エレクトロニック・アーツ(EA)は、サウジアラビアのパブリック・インベストメント・ファンド(PIF)、シルバー・レイク、そしてジャレッド・クシュナーのアフィニティ・パートナーズが主導する総額550億ドル(約8兆1800億円)の全額現金買収によって非公開企業化される。この取引は史上最大のレバレッジド・バイアウト(LBO)であり、ゲーム業界を代表するパブリッシャーの1つが、非公開化によってより急速に成長できるかどうかを賭ける大胆な試みである。

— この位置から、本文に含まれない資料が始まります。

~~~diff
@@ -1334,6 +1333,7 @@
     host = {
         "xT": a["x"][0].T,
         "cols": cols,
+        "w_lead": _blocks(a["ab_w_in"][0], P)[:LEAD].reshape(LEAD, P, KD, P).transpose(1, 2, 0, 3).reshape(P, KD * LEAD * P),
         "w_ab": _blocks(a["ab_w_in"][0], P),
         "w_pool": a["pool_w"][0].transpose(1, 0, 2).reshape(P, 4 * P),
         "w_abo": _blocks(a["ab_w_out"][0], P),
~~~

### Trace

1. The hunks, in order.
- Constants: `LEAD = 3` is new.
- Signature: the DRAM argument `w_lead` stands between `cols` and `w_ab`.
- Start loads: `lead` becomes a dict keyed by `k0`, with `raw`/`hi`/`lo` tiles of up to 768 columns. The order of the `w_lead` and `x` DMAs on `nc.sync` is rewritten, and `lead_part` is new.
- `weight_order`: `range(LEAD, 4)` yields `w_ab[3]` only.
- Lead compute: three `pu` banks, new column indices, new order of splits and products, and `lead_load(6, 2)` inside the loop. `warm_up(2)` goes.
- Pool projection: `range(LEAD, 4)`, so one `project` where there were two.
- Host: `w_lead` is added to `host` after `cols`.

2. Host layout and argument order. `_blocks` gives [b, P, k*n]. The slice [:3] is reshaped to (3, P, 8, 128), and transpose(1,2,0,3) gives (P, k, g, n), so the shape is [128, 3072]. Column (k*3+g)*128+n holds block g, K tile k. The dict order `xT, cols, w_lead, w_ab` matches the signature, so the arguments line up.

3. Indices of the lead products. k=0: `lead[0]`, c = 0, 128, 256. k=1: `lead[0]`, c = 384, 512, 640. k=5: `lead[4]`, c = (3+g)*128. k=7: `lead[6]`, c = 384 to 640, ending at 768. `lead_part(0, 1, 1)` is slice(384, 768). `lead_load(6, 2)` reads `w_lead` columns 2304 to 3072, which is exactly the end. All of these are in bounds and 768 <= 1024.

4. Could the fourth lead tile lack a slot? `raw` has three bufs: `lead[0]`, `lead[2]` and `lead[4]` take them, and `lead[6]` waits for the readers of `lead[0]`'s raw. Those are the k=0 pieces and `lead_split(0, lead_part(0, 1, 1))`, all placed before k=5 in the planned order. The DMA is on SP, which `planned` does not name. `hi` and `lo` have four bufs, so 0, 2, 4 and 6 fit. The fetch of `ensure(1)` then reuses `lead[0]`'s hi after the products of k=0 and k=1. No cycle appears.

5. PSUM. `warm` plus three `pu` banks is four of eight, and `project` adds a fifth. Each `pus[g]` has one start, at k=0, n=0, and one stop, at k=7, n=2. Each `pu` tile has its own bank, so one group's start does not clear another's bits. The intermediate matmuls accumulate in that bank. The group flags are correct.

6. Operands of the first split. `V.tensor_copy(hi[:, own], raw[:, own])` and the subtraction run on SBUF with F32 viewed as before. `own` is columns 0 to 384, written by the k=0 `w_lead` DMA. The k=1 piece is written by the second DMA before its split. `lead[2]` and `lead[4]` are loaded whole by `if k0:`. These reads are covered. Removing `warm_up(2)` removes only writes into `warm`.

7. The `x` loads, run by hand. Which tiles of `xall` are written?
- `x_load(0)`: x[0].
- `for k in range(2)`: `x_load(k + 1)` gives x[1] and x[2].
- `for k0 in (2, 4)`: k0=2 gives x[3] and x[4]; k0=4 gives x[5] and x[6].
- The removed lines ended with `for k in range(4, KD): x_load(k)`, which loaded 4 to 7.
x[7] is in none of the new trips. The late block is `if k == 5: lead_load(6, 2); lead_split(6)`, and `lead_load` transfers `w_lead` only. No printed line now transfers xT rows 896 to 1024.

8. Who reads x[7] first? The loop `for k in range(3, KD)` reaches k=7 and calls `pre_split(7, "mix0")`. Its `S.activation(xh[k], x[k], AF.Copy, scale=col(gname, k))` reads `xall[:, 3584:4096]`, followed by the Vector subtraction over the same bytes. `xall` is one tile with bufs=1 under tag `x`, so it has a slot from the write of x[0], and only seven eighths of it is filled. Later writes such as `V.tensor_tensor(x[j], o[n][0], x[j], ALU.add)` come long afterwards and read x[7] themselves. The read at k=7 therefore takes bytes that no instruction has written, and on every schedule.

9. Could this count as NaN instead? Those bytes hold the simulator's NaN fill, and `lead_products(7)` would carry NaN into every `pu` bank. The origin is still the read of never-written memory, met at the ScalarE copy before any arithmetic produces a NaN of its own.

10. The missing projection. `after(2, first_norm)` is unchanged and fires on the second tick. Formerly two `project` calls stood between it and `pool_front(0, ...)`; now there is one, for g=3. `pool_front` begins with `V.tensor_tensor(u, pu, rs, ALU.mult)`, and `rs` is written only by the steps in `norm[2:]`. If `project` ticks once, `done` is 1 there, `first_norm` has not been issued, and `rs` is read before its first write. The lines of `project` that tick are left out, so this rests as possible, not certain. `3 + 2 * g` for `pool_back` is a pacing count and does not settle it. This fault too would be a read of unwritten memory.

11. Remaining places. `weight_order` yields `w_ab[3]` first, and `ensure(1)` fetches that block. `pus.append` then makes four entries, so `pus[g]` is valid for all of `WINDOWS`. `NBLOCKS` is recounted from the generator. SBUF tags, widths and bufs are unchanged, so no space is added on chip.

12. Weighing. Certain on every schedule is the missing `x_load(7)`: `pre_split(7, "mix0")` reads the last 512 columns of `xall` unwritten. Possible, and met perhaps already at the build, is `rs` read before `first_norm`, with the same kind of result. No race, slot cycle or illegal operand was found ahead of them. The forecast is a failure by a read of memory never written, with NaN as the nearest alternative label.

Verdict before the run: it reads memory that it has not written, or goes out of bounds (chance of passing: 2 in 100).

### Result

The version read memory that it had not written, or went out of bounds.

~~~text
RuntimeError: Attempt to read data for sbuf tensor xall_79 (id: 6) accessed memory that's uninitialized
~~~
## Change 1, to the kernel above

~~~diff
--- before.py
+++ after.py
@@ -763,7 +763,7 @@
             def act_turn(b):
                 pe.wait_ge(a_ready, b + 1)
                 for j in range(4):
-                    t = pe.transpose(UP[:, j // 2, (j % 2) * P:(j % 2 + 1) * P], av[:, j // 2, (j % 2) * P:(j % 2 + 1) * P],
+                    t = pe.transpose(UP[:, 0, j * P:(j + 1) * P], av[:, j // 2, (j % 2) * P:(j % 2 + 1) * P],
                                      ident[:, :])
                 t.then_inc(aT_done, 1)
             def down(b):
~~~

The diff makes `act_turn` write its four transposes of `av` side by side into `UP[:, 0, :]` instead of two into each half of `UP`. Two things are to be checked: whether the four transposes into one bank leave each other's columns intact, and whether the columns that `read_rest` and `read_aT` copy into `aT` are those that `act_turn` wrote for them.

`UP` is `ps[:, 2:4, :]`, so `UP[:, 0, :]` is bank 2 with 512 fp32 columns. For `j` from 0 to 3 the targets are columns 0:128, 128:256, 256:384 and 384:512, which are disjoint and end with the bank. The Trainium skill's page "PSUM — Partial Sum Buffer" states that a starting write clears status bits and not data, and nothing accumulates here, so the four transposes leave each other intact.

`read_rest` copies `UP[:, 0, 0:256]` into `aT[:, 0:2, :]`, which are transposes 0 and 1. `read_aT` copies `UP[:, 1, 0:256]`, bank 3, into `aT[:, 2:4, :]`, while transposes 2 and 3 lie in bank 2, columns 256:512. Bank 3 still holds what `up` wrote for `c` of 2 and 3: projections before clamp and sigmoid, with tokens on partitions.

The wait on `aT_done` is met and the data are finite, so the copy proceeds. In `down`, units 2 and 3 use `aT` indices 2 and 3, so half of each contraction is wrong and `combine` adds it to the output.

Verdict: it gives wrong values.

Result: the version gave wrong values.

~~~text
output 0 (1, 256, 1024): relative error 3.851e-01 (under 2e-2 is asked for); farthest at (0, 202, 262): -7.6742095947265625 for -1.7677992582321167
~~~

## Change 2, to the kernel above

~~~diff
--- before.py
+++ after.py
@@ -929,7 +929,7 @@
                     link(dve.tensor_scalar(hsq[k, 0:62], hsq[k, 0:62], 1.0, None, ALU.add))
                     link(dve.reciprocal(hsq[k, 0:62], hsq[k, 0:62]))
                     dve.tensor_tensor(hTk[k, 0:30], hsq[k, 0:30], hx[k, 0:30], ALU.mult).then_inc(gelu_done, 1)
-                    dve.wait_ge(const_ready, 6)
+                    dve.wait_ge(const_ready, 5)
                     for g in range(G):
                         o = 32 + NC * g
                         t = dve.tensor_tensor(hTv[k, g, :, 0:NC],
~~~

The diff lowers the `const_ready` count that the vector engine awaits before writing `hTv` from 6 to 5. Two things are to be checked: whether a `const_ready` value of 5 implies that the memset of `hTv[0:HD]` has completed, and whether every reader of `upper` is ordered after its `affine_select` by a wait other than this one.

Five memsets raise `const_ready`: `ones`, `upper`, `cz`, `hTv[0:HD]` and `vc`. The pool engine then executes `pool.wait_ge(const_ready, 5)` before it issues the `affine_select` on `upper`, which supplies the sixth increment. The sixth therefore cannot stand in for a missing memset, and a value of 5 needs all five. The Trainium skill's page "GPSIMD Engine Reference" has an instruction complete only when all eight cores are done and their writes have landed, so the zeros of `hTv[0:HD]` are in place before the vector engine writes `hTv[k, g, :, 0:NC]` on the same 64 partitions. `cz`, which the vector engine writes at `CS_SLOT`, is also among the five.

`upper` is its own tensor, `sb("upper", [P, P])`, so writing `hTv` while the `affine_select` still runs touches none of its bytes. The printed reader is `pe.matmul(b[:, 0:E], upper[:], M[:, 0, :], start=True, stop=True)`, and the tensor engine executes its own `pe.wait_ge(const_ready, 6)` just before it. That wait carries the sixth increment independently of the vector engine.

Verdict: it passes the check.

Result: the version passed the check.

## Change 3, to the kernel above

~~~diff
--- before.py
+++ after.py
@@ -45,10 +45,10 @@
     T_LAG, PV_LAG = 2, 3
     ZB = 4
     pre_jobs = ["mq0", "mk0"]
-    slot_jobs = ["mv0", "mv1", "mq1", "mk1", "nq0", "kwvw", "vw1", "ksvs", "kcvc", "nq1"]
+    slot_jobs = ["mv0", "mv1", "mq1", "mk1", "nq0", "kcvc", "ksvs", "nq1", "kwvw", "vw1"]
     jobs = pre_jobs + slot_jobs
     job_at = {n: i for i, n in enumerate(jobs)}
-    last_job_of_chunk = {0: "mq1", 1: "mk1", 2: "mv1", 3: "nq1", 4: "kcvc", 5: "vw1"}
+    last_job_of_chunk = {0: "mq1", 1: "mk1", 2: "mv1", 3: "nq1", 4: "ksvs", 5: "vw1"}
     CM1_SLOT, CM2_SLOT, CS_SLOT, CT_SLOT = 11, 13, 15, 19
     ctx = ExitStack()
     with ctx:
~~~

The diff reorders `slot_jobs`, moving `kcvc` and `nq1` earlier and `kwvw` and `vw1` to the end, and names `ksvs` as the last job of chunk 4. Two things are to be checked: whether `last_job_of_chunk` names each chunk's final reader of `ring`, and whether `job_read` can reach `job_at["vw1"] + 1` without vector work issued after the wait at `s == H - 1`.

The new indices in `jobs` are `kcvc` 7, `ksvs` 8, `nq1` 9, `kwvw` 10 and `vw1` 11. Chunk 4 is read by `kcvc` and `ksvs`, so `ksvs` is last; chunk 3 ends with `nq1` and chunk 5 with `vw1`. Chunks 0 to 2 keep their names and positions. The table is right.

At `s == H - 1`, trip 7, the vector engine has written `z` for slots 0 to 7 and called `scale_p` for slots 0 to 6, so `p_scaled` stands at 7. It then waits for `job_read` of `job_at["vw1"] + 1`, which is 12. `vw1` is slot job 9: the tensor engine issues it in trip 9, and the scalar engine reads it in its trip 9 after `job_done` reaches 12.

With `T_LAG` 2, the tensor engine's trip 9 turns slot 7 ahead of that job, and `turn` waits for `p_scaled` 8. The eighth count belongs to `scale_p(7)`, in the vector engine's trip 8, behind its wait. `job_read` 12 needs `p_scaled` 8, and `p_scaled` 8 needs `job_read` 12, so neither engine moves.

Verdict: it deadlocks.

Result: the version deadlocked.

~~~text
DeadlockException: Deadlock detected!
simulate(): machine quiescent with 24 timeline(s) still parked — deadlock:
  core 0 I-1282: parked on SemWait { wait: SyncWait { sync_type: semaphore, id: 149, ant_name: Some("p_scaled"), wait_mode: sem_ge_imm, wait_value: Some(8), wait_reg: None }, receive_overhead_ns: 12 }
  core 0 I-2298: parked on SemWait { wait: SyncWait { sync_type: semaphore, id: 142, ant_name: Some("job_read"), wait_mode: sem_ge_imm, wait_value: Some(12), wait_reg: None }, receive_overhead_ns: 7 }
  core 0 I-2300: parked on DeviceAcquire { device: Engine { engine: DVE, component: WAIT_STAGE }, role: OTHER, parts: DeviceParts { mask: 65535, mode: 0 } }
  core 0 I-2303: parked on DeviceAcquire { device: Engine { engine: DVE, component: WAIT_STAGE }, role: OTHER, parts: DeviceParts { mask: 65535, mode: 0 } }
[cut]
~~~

EAは企業価値をおよそ550億ドル(約8兆1800億円)とする最終合意を結び、株主は1株あたり210ドルの現金を受け取る予定だ。
サウジのPIF、シルバー・レイク、アフィニティ・パートナーズから成るコンソーシアムはEAの株式100%を取得するが、PIFは既存の持分約10%を売却せず、新会社の株式として持ち越す形をとる。
買収資金は約360億ドル(約5兆3500億円)のエクイティと、JPモルガンが約200億ドル(約2兆9700億円)をコミットしたデットで構成され、そのうち180億ドル(約2兆6800億円)がクロージング時に拠出される見込みである。
取引は取締役会で承認されており、株主および規制当局の承認を経て2027年第1四半期の完了を目指す。
取引完了後、EAは上場廃止となるが、本社は引き続き米カリフォルニア州レッドウッドシティに置かれ、アンドリュー・ウィルソンCEOも続投する。
金融プラットフォームを提供するディールロジックの調べによれば、この取引が成立すれば2007年に実施された電力会社TXUの非公開化を超え、史上最大のレバレッジド・バイアウト(LBO)となる。
シルバー・レイクの共同CEOであるイーゴン・ダーバンは、「我々はアンドリューと共に投資・提携できることを光栄に思う。彼はCEOとして売上を倍増させ、EBITDAをほぼ3倍にし、時価総額を5倍にした比類ないリーダーだ」と語った。アフィニティ・パートナーズのジャレッド・クシュナーも「EAが『象徴的で長く続く体験』を生み出す能力は、自分を生涯のファンにし、今では子供たちと一緒に楽しんでいる」と述べた。
EAはシリコンバレーでも最古参のゲーム企業の1つであり、1982年に元アップルのマーケティングディレクターであるトリップ・ホーキンスによって創業された。初期にはクライナー・パーキンスやセコイアの支援を受けている。
同社のラインアップは、『マッデンNFL』や『FIFA』(現在は『EA Sports FC』)といったスポーツゲームから、『ザ・シムズ』のようなライフシミュレーション、『バトルフィールド』のようなシューティングまで幅広い。
今年初めには、同社がサッカー系タイトルの販売不振により通期のネットブッキング(総収入から返金などの費用を引いた独自指標)が低迷すると発表したことで、株価が17年ぶりの大幅下落を記録した。それでも、買収側にとって、EAは文化的な存在感と安定した収益を兼ね備えた稀有な存在であり、ゲーム業界で最も価値の高い資産の1つと見られている。
前回のメガ買収ブームは2008年の金融危機後に崩壊した。デットに大きく依存した取引、たとえば450億ドル(約6兆6900億円)規模のTXU買収は最終的に破産に至った。だが現在の巨大取引はデットよりもむしろ、政府系ファンドや資本力のある投資家に支えられている。PIFによる49億ドル(約7300億円)のスコープリー買収、シルバー・レイクによる250億ドル約3兆7200億円)のエンデバー買収などがその典型だ。
この巨額の資金力こそが、業界最大級の賭けを可能にしているのである。